En effet, l’entreprise explique : « À partir d’août 2026, nous collaborerons avec une équipe de recherche associée à trois institutions scientifiques françaises de premier plan (Inria, Inserm et Université Paris Cité) sur le projet de recherche « Améliorer les parcours de soins grâce à l’intelligence artificielle » ».
C’est notamment l’équipe-projet Heka commune à Inria, Inserm et l’Université Paris Cité qui coopère avec Doctolib.
L’intérêt légitime à conduire des recherches, plutôt que le consentement explicite des utilisateurs
Pour justifier de ne pas demander le consentement explicite de ces utilisateurs, Doctolib s’appuie sur son « intérêt légitime à conduire des recherches scientifiques dans le but d’améliorer les soins pour tous » et cite la méthodologie de référence MR-004 de la CNIL. Remarquons qu’en mettant en place cette recherche, c’est bien Doctolib qui pourra profiter en premier de ses éventuelles retombées. Cette méthodologie de référence MR-004 « encadre les traitements de données à caractère personnel à des fins d’étude, évaluation ou recherche n’impliquant pas la personne humaine ».

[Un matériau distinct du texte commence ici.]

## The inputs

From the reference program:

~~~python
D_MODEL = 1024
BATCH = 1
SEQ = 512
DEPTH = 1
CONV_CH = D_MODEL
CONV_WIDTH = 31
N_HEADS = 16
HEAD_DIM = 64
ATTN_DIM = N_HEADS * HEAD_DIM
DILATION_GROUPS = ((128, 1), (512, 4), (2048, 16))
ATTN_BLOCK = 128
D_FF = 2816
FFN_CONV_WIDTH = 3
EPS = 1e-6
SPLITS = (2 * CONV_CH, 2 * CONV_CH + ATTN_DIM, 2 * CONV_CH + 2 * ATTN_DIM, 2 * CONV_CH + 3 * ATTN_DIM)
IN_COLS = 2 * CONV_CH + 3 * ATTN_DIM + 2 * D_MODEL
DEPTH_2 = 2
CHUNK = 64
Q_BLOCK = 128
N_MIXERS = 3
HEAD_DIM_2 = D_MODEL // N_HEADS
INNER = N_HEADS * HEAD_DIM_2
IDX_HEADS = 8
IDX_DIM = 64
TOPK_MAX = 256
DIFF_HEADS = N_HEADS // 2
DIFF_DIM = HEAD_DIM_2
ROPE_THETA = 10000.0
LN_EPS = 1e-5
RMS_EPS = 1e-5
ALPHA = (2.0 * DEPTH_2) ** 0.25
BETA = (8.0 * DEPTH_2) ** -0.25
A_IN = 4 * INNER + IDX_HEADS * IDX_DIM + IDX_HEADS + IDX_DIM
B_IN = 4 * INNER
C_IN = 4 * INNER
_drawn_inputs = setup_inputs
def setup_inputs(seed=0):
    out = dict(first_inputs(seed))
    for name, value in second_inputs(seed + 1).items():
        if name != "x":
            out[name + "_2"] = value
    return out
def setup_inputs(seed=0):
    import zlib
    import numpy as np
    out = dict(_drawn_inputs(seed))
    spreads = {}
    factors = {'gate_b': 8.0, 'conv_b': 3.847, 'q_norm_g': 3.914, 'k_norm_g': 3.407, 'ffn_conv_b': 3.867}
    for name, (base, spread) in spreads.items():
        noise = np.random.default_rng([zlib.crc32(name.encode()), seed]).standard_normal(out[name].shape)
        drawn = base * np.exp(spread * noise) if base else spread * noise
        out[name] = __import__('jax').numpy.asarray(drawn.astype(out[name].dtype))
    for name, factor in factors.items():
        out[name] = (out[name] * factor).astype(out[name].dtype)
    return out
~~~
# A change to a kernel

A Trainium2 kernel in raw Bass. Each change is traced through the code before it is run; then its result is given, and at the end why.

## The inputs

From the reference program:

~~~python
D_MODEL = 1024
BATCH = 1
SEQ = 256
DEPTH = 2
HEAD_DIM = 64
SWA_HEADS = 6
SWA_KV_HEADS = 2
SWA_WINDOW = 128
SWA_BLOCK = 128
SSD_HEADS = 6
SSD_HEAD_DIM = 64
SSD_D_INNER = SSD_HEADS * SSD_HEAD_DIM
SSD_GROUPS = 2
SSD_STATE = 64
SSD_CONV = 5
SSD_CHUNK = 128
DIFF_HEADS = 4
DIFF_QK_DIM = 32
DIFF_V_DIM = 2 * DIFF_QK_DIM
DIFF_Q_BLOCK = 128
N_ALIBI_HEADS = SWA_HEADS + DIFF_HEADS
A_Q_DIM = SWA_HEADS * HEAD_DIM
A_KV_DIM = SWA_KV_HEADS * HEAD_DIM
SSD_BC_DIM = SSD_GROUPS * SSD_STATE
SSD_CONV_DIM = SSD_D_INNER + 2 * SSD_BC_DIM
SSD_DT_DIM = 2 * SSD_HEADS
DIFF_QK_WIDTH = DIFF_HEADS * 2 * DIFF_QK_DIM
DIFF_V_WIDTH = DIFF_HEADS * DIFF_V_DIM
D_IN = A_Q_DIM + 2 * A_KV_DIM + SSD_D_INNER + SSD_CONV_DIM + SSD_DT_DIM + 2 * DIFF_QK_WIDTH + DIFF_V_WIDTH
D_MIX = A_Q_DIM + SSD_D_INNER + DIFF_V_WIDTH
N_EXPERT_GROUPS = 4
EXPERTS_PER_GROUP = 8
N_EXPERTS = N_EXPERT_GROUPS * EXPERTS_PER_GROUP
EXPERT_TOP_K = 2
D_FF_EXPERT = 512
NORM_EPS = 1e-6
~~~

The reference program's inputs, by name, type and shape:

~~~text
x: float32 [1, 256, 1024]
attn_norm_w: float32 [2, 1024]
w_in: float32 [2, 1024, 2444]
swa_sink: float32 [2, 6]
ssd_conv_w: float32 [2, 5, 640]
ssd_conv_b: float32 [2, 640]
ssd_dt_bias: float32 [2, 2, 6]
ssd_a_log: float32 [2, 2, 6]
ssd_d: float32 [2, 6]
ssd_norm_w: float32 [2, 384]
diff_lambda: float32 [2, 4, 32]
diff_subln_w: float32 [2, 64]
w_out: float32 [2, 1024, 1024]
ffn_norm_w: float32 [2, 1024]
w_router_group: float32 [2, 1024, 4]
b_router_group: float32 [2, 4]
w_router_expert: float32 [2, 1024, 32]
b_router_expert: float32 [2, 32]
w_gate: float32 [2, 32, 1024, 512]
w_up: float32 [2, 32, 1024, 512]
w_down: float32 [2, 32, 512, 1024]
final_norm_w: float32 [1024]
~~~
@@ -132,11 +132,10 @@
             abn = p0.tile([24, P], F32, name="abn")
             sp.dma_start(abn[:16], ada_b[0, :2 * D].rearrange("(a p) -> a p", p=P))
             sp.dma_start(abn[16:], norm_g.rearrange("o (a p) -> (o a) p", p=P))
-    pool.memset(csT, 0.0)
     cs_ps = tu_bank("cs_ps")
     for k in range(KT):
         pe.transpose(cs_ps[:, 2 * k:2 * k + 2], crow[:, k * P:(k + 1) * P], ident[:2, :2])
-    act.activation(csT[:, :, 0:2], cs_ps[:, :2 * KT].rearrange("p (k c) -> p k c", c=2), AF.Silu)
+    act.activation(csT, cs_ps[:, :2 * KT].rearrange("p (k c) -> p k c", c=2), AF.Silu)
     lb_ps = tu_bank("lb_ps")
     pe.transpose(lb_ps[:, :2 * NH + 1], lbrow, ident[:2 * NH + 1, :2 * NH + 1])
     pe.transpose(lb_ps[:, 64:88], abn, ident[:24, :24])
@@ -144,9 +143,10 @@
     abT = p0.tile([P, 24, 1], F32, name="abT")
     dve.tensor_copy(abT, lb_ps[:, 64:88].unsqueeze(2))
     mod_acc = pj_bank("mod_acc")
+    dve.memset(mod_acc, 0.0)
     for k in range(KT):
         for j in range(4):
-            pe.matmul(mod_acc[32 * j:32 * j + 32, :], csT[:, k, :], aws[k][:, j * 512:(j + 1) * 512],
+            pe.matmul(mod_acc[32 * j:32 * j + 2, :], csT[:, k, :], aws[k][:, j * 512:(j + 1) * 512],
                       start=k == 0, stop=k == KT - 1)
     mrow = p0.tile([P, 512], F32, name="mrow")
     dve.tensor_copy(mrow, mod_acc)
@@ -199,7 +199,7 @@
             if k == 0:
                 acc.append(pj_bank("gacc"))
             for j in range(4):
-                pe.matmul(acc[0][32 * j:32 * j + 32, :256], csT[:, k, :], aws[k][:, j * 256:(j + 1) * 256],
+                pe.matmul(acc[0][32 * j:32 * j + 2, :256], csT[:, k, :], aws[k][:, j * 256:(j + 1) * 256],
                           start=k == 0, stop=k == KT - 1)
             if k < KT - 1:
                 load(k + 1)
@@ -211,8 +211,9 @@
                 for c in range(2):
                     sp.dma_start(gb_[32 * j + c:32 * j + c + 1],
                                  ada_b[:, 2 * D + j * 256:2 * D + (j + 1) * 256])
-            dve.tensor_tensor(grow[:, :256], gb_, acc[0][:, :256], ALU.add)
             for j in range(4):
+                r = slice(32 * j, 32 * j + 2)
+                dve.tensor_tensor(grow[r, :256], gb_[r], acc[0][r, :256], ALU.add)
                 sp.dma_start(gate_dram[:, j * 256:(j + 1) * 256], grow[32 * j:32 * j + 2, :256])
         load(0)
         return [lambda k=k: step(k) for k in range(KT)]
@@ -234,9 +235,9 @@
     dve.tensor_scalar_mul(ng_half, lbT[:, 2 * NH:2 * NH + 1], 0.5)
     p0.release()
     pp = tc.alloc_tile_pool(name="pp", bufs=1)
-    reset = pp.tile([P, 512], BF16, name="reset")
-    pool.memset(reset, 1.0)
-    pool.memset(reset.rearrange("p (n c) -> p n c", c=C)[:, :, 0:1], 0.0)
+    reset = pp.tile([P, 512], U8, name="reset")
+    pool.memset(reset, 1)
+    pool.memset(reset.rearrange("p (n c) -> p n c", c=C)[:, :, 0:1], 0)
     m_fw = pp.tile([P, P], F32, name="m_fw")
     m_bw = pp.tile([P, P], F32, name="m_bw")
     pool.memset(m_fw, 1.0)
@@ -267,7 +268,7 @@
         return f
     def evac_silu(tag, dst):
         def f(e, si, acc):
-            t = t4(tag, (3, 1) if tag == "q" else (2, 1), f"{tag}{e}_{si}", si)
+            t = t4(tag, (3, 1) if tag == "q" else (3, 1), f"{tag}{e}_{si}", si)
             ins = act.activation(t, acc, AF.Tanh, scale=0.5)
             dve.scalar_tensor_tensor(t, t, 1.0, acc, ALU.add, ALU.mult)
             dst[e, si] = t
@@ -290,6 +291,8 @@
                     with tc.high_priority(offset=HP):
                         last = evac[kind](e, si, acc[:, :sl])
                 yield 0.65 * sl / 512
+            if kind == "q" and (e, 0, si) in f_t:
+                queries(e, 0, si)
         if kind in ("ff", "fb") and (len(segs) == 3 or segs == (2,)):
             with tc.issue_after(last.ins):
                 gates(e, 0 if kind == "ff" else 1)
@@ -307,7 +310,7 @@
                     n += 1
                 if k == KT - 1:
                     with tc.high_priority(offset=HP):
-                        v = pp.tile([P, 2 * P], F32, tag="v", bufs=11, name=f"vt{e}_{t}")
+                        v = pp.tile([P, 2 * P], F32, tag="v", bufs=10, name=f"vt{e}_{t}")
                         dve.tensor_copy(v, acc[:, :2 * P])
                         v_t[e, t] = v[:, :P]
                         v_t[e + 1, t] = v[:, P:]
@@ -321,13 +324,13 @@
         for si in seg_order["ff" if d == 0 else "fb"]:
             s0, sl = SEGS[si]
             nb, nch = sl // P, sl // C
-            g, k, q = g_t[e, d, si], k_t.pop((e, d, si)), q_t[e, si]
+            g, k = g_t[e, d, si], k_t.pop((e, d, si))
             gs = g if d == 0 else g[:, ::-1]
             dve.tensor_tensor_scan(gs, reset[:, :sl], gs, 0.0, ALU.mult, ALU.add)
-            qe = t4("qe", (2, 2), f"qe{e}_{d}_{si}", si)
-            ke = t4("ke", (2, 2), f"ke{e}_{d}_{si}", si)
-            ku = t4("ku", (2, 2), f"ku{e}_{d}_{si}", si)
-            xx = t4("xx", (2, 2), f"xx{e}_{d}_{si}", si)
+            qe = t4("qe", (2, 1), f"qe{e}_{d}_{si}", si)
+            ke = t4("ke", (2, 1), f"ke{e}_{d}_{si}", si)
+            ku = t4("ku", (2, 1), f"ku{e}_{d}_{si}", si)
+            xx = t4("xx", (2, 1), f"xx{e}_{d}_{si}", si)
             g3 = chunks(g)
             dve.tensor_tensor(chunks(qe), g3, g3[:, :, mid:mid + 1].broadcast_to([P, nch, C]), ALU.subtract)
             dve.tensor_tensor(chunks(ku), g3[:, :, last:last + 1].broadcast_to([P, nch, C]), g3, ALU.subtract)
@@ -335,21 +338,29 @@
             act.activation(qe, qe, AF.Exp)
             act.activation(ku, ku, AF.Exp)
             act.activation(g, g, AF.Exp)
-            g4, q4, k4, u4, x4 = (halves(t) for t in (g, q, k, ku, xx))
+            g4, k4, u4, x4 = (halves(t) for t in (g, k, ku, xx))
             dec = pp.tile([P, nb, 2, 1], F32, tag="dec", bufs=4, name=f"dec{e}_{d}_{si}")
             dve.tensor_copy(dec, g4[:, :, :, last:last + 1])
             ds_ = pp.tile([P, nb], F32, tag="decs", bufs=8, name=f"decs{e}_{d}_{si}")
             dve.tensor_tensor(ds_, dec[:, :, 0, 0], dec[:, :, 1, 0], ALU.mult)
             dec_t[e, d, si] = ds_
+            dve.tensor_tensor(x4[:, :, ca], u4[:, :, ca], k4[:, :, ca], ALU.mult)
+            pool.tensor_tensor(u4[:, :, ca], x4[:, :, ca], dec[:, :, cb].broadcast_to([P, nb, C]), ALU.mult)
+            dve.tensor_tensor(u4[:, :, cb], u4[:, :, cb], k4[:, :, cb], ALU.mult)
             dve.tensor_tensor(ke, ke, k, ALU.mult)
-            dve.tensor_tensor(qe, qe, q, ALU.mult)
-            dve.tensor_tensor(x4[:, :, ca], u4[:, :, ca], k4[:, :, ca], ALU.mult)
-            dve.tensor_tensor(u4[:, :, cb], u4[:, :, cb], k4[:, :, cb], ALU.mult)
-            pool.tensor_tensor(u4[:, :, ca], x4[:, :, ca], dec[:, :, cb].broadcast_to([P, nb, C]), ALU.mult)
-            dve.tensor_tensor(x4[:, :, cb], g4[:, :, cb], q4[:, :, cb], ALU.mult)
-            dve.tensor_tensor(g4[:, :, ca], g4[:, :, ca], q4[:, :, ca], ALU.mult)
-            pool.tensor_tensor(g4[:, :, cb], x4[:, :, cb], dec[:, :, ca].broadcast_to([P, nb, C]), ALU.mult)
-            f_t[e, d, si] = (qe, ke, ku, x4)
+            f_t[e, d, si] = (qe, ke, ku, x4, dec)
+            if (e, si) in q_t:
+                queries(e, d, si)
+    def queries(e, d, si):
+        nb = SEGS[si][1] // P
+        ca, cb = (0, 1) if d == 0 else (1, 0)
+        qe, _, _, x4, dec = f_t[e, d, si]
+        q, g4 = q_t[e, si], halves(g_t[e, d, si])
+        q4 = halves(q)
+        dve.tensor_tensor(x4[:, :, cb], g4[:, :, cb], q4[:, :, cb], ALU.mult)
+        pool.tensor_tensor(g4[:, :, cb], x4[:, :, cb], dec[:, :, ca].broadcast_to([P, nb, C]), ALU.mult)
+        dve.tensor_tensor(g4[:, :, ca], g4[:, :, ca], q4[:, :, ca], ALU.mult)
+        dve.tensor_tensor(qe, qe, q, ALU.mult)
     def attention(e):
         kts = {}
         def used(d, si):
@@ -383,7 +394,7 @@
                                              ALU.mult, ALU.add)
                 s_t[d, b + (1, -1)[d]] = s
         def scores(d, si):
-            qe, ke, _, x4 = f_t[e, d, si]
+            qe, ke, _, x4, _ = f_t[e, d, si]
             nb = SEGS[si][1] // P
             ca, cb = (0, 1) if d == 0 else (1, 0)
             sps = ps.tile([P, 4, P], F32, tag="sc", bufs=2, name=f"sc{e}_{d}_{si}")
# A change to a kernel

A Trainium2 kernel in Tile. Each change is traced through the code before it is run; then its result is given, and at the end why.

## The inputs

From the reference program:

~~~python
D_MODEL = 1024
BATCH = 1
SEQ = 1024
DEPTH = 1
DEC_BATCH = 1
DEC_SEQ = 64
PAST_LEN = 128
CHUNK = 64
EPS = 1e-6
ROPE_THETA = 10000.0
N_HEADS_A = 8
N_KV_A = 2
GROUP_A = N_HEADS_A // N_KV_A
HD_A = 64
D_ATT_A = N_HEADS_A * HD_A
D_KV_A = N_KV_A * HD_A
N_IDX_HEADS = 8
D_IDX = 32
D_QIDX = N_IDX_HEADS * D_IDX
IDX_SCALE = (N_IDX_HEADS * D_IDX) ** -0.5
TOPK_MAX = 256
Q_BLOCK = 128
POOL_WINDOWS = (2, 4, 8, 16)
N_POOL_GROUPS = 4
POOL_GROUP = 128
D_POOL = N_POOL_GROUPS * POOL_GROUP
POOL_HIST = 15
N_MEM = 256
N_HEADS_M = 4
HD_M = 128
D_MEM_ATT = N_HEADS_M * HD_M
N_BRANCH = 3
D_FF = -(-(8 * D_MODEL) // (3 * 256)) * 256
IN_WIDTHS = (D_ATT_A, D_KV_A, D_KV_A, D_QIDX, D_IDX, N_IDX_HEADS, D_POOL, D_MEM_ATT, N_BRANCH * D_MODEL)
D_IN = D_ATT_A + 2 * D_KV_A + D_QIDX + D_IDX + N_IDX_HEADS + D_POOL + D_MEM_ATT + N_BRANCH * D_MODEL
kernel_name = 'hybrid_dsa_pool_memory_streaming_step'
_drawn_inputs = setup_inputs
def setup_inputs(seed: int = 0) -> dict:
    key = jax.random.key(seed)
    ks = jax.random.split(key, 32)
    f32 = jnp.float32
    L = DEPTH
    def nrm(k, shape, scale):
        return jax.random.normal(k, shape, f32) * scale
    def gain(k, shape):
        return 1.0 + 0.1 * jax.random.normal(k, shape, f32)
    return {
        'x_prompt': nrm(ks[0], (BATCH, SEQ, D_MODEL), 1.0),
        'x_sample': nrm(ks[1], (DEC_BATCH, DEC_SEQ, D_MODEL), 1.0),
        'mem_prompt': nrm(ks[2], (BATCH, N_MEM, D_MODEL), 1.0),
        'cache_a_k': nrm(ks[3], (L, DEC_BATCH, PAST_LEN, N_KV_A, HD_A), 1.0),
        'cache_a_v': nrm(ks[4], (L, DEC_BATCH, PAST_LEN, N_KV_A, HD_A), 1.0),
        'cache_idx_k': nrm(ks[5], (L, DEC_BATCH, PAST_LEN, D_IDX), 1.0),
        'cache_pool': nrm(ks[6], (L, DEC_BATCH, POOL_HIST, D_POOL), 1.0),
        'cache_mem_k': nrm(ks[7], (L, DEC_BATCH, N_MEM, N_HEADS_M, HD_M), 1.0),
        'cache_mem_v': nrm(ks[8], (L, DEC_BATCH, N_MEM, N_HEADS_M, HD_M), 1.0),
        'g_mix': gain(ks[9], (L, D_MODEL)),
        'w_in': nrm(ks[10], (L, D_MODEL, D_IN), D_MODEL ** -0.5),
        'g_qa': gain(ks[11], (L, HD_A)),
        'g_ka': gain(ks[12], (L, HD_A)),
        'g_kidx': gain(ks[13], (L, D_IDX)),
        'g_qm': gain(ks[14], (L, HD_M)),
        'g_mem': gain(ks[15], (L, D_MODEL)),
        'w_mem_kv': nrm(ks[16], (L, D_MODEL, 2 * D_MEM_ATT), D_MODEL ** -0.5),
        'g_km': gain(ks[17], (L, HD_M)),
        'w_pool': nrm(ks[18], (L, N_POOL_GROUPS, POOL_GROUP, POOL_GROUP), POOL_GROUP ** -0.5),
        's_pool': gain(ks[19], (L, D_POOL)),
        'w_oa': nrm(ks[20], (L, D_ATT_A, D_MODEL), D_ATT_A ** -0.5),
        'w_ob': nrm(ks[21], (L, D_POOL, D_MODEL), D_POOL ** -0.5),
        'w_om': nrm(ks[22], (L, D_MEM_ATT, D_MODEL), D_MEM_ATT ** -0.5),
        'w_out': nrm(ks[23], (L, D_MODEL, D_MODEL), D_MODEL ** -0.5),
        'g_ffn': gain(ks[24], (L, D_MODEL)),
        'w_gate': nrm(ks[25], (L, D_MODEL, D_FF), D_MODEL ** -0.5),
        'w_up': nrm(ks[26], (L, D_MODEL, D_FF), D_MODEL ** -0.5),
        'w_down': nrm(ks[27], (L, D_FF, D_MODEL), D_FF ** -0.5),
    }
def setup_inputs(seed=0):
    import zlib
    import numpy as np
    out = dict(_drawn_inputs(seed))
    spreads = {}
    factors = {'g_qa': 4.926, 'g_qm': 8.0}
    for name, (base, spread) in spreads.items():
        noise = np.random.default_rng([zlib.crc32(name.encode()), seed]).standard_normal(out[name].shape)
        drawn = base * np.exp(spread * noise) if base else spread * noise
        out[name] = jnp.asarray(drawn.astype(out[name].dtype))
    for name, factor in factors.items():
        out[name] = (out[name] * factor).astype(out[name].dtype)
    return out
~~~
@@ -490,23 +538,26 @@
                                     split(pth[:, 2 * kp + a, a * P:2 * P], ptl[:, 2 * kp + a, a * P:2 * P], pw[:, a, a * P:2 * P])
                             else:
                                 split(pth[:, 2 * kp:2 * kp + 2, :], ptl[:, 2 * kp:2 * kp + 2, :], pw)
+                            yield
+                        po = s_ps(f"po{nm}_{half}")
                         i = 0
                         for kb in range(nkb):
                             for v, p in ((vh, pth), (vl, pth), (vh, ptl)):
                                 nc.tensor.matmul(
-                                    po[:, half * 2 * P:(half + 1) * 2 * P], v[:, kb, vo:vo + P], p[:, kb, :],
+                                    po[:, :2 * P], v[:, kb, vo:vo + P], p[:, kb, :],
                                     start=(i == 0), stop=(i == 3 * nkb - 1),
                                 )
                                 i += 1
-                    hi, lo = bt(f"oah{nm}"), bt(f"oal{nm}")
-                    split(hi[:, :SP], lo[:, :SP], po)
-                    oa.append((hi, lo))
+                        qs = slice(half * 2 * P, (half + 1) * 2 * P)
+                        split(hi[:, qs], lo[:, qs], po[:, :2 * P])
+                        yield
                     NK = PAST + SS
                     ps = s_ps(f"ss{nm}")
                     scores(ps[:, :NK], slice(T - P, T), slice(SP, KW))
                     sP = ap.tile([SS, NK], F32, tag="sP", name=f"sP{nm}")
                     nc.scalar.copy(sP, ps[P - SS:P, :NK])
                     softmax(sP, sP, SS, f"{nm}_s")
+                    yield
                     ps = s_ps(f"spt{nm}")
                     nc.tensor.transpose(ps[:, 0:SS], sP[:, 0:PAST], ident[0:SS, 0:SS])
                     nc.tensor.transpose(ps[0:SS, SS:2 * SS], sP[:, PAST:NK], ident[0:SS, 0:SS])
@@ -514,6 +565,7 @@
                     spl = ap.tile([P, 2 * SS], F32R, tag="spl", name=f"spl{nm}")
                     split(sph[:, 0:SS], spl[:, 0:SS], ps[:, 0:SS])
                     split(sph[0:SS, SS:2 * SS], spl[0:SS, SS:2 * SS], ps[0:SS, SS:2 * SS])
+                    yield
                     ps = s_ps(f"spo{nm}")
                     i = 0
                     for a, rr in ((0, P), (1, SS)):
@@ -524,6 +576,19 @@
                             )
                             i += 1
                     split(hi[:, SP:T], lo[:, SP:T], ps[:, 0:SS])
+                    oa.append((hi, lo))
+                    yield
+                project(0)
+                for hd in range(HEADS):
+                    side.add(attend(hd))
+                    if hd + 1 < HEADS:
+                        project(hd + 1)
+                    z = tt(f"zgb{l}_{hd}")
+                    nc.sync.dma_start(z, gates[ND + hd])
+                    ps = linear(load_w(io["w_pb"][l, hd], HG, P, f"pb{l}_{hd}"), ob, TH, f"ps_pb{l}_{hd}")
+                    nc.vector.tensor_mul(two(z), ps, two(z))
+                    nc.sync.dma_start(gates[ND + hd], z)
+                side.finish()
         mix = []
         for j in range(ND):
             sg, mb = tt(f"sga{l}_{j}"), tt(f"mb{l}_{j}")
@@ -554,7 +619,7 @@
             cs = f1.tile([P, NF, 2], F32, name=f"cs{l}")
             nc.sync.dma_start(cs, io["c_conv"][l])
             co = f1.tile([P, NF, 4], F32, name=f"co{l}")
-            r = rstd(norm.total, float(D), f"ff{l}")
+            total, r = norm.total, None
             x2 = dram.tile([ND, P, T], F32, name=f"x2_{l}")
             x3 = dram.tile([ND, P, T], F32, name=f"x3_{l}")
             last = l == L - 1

L’article 6.1.f du RGPD prévoit que le traitement de données à caractère personnel est licite s’il « est nécessaire aux fins des intérêts légitimes poursuivis par le responsable du traitement ou par un tiers, à moins que ne prévalent les intérêts ou les libertés et droits fondamentaux de la personne concernée qui exigent une protection des données à caractère personnel, notamment lorsque la personne concernée est un enfant ».
Dans le cadre de la méthodologie de référence MR-004, l’entreprise ne peut pas utiliser n’importe comment les données. Ainsi, par exemple, seuls les personnels de recherche intervenant « dans un lieu de recherche » peuvent conserver le lien entre les noms et prénoms et les données traitées. Les patients doivent aussi être informés.
Nous avons interrogé la CNIL concernant les éventuelles formalités préalables que doit effectuer Doctolib auprès d’elle pour ce genre de projets et si l’entreprise les avait correctement remplies le cas échéant. L’autorité ne nous a pas encore répondu, mais nous mettrons à jour l’article dès que ça sera le cas.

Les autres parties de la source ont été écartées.